Siam Sinfonietta is a youth orchestra founded in 2010 by Thai-American composer Somtow Sucharitkul, Thai conductor Trisdee na Patalung, and the Bangkok Opera Foundation. It was created in order to provide intensive training for young Thai musicians intending to have a serious career in classical music. The orchestra operates out of the offices of the Bangkok Opera Foundation.
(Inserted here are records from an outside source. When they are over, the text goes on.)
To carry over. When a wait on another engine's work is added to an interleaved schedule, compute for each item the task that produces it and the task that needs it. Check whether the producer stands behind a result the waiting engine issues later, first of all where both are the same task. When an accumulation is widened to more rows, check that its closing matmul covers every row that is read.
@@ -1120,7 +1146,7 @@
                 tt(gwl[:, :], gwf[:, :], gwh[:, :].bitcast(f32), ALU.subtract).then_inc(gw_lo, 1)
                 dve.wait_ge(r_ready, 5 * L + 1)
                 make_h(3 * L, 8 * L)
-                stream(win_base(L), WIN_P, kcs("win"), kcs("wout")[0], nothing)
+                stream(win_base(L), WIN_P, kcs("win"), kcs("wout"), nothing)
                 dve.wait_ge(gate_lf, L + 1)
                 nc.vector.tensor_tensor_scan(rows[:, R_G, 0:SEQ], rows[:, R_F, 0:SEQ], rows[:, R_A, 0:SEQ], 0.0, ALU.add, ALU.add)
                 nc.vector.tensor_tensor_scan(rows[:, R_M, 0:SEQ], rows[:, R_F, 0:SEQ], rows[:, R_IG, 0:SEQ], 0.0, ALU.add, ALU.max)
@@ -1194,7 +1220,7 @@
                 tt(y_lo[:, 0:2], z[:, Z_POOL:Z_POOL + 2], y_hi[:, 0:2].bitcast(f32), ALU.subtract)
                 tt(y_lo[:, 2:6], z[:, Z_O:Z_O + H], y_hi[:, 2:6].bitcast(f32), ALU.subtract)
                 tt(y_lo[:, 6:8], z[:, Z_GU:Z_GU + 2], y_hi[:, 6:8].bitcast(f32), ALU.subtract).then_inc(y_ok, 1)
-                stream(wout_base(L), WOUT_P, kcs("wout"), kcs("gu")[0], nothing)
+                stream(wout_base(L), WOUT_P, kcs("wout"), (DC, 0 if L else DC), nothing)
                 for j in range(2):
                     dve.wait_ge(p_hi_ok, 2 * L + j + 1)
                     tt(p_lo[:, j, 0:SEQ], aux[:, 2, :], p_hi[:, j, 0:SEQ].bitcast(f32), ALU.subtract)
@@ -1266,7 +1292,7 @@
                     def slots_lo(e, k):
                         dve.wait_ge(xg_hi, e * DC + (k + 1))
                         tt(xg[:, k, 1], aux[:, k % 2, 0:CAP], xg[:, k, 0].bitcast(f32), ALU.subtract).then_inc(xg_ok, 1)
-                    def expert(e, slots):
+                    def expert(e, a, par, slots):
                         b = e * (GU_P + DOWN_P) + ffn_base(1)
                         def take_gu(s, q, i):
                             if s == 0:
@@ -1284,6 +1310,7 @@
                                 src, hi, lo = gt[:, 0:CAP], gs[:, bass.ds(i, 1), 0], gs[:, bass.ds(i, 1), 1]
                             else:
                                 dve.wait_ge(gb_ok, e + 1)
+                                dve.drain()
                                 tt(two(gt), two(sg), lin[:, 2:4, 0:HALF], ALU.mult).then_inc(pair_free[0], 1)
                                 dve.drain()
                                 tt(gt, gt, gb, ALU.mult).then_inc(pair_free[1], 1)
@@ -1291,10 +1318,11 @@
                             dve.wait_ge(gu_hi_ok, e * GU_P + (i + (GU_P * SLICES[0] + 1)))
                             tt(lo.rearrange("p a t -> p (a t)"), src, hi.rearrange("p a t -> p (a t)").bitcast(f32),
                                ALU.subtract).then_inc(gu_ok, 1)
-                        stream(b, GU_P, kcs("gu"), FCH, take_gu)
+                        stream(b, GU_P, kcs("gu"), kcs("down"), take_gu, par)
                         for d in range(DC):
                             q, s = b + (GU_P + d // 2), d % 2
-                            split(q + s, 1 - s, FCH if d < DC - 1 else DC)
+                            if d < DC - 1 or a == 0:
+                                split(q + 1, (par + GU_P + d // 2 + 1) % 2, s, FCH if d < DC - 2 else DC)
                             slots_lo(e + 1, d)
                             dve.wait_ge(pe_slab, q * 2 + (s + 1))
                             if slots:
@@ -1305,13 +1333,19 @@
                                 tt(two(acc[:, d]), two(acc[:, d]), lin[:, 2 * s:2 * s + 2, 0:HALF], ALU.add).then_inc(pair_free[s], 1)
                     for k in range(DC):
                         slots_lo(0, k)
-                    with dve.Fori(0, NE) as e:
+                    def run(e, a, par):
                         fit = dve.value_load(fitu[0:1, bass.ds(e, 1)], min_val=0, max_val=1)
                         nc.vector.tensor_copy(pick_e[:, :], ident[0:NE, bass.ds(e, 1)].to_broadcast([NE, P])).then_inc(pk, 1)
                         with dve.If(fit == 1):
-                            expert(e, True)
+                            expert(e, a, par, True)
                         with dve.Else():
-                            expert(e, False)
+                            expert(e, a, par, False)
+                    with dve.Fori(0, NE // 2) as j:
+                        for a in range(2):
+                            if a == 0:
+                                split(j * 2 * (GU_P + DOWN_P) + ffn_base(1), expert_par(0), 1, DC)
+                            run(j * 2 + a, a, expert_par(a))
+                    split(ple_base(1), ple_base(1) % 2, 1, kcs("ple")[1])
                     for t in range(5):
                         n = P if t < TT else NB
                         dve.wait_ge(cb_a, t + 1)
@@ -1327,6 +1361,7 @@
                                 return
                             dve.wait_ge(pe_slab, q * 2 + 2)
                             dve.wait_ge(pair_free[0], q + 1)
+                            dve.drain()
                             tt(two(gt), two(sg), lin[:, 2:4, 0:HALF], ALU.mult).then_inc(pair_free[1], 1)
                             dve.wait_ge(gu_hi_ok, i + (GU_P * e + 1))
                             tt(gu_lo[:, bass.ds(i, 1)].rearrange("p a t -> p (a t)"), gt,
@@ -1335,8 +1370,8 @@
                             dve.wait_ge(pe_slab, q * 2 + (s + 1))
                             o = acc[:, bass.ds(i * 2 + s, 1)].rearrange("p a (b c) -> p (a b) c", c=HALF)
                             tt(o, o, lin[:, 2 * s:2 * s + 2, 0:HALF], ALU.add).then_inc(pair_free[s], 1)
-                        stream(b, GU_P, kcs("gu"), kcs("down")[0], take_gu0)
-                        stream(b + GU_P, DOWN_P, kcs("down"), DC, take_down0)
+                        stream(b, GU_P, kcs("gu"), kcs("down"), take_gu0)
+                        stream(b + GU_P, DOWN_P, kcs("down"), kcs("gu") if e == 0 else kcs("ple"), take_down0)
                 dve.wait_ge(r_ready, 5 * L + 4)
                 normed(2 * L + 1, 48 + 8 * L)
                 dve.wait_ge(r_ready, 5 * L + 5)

The orchestra came into existence at the first "Bach to the Future: Science through Music" camp and immediately embarked on a series of concerts in Bangkok, particularly concerts for young audiences and concerts that served to introduce classical music to new audiences. It has toured extensively in Thailand and in its second year plans more international touring as well. Some high-profile events the Siam Sinfonietta has participated in include the "Together We Can" concert to raise awareness of the governor of Bangkok's initiative for reconciliation after the 2010 unrest in downtown Bangkok, and the "Introducing the Symphony" series at Bangkok's Art and Culture Center, populist concert-lectures about music.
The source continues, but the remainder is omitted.